Harvesting another trade war
For about 70 years, the United States was the major architect and proponent of global rules-based trade. Through foresight and bipartisan persistence, the U.S. worked to lower trade barriers around the world and create frameworks and institutions to serve those purposes. Though imperfect, liberalized trade largely succeeded in making the world safer and expanding economic growth.
But with the election of Donald Trump in 2016 and continuing into the Biden administration, the push for trade liberalization has stagnated in the U.S. while the rest of the world moves forward with more global economic integration. Over time, this development will be costly for many industries, perhaps none more than the American farmers and ranchers who have faced an onslaught of newly erected trade barriers over the last few years.
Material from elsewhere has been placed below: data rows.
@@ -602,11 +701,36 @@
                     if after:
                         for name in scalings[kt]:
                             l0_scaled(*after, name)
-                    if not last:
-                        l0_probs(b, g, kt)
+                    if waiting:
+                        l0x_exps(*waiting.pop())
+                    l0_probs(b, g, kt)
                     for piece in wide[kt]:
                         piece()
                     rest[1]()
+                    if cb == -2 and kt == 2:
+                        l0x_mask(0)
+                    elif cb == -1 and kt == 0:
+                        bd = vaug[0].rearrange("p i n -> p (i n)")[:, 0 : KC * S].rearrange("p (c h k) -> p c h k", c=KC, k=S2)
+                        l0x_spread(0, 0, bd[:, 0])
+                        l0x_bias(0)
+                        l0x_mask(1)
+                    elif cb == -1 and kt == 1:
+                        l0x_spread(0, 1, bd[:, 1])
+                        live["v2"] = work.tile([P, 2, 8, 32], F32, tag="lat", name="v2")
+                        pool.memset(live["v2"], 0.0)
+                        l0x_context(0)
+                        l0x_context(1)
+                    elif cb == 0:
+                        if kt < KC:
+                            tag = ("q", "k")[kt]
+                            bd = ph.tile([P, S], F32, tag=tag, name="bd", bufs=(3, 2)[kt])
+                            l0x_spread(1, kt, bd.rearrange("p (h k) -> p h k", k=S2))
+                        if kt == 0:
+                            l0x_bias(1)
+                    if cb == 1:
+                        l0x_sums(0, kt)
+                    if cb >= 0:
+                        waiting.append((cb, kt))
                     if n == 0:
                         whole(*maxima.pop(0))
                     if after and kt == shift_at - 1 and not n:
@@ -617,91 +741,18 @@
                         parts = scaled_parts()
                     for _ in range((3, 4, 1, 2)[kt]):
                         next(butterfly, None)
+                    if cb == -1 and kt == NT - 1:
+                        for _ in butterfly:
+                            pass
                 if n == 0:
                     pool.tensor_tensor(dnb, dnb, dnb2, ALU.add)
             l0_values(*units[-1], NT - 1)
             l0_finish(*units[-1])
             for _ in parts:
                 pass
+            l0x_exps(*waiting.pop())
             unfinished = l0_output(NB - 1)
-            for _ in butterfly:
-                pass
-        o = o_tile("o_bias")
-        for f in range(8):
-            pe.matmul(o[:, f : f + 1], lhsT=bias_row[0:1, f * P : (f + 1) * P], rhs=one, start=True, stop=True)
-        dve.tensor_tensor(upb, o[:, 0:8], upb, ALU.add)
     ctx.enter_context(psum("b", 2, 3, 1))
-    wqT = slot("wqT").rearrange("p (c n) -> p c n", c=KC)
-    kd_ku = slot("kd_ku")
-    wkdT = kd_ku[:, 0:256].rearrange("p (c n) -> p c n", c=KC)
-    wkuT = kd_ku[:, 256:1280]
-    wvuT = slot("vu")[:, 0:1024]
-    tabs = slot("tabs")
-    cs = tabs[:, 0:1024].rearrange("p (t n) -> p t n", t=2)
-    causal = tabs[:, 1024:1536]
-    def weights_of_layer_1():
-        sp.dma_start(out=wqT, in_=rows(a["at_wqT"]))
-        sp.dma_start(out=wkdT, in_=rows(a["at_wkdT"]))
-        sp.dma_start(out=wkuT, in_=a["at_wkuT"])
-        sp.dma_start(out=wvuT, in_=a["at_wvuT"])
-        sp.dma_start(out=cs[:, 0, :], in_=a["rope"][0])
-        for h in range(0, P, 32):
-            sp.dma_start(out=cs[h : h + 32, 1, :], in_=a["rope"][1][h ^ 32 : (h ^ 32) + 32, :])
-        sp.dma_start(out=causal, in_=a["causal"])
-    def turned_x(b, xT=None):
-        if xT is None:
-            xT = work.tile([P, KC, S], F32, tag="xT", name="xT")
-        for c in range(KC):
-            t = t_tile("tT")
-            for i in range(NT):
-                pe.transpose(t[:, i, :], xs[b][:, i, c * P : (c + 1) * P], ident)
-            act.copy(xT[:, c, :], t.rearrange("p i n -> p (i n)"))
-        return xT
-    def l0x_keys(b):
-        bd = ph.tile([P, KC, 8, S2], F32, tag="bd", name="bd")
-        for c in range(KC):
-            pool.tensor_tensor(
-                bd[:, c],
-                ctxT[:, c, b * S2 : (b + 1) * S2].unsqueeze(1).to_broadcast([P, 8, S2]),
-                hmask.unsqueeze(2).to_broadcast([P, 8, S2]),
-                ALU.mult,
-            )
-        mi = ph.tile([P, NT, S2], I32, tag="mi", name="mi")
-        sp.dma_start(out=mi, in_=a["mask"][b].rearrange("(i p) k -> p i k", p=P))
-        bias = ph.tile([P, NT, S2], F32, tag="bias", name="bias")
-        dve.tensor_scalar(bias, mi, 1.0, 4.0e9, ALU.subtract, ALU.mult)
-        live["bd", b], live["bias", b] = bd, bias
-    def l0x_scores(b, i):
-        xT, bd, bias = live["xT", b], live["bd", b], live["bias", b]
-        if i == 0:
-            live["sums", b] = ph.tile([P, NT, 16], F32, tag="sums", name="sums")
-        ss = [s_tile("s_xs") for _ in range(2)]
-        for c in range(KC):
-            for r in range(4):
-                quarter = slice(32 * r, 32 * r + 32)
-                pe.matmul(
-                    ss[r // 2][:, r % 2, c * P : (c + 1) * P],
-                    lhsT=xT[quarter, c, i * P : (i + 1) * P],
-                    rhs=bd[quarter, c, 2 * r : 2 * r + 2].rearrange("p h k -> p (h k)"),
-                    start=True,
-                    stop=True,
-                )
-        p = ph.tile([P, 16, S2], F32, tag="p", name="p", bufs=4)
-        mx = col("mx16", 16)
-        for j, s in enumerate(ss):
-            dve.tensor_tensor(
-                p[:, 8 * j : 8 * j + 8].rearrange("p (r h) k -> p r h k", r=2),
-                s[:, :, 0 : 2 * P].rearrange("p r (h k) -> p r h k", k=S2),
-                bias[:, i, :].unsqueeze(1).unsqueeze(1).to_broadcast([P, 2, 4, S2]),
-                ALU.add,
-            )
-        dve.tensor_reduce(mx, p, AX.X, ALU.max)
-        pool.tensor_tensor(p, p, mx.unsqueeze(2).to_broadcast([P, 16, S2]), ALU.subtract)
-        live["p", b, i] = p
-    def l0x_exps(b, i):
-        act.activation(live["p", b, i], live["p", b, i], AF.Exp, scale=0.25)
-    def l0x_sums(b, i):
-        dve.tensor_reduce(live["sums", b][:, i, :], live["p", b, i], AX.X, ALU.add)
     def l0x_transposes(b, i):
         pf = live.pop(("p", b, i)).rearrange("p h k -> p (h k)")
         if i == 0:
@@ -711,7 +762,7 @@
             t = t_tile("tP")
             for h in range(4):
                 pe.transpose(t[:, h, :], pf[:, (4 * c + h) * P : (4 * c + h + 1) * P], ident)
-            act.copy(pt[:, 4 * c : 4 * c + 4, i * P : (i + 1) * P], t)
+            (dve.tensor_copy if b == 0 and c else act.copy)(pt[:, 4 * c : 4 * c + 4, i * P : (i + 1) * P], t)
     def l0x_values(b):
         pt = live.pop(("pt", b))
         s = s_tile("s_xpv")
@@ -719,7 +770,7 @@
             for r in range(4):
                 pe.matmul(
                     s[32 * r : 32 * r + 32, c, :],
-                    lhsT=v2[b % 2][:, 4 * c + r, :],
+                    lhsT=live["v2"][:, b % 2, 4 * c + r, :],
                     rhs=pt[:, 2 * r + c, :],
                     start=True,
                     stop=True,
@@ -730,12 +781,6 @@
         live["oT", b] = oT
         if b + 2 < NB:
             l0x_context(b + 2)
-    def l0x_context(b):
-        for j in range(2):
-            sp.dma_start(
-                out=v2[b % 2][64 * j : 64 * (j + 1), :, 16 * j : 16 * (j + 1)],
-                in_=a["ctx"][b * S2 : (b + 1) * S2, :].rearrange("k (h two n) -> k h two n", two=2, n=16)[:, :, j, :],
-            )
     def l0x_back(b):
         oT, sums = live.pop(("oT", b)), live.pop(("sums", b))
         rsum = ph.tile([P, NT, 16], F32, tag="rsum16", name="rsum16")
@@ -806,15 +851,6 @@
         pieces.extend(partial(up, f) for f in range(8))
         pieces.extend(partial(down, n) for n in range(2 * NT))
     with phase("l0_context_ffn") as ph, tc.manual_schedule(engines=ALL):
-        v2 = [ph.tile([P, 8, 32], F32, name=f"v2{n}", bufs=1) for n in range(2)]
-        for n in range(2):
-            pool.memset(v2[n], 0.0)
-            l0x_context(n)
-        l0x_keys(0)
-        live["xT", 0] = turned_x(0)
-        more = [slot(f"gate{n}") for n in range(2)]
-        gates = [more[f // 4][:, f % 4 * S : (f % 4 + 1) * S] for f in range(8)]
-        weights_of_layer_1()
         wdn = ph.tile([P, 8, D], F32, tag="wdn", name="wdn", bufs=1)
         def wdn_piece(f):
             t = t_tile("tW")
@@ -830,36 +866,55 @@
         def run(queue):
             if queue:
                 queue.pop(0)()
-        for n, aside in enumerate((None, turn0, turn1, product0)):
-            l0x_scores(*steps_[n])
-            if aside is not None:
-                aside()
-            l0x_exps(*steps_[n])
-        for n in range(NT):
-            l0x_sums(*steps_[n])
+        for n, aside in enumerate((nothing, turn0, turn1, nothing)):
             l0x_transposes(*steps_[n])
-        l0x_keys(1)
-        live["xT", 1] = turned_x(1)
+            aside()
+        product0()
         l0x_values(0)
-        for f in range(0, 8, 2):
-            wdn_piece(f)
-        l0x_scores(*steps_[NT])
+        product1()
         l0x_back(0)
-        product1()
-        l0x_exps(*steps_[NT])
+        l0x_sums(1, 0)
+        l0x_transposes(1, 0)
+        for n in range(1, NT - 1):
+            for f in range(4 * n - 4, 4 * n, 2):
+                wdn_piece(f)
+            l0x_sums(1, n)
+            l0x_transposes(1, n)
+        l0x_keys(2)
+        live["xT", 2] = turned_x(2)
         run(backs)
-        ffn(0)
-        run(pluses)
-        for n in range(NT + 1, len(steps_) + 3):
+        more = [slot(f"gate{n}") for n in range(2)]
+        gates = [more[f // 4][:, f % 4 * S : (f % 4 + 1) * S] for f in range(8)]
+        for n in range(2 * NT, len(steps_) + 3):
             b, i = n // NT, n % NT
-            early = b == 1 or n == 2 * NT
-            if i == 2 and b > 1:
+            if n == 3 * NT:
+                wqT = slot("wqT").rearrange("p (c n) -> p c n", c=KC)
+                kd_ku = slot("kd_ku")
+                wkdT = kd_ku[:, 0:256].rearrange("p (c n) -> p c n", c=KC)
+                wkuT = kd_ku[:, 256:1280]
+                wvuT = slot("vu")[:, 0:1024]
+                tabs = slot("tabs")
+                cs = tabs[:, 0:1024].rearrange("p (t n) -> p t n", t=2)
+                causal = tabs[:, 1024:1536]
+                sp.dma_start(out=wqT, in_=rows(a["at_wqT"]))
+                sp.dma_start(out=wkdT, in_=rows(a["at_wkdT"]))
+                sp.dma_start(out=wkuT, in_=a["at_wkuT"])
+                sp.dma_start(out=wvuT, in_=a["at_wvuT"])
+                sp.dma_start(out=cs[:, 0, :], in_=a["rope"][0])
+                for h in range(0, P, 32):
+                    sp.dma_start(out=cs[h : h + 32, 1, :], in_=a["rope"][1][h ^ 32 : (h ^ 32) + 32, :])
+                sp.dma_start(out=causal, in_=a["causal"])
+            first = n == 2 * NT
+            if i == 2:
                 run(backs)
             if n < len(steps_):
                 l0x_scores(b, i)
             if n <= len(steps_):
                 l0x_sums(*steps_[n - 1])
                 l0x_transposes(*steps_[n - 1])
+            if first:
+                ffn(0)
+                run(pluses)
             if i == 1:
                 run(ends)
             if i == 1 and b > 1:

First, the Trump administration withdrew the United States from the Trans-Pacific Partnership (TPP), which, among other things, opened notoriously closed Asian Pacific agriculture markets. The remaining members of the TPP moved forward with the agreement and renamed it the Comprehensive and Progressive for Trans-Pacific Partnership (CPTPP), leaving American agricultural producers less competitive in those markets.
Likewise, the Trump administration levied “national security” tariffs on imported steel and aluminum from virtually every country in the world, including long-standing allies. This triggered predictable retaliation, much of it focused on U.S. agricultural products.
Next, the Trump administration attempted to confront concerning Chinese commercial practices through the use of sclerotic tariffs. Those tariffs imposed massive costs on American consumers, triggered retaliation against the U.S. farm industry and, perhaps worst of all, failed to change Beijing’s behavior.
Now, in a continuation of the backward thinking of the previous administration, the Biden administration has said that trade liberalization will take a backseat to rebuilding the domestic economy. This is a false choice. Given the interconnectedness of the 21st century globalized economy, trade liberalization is a key tool to increase domestic economic growth. This is an especially acute problem for American farmers and ranchers.
Agriculture in the U.S. is so abundant that about 20 percent of it is exported to other countries. With 95 percent of the world’s consumers living outside the U.S., American farmers and ranchers are dependent on reaching foreign markets. Despite this imperative, trade liberalization has become a low priority for policymakers.
Yet it turns out that our own domestic subsidies are one of the largest impediments to more trade liberalization. For years, the United States has showered the agriculture industry with a vast array of subsidies that act as non-tariff trade barriers by artificially depressing U.S. prices and making other countries’ agriculture products less competitive in the domestic market. Likewise, subsidies can allow U.S. exports to distort global markets and undercut foreign competitors in markets abroad.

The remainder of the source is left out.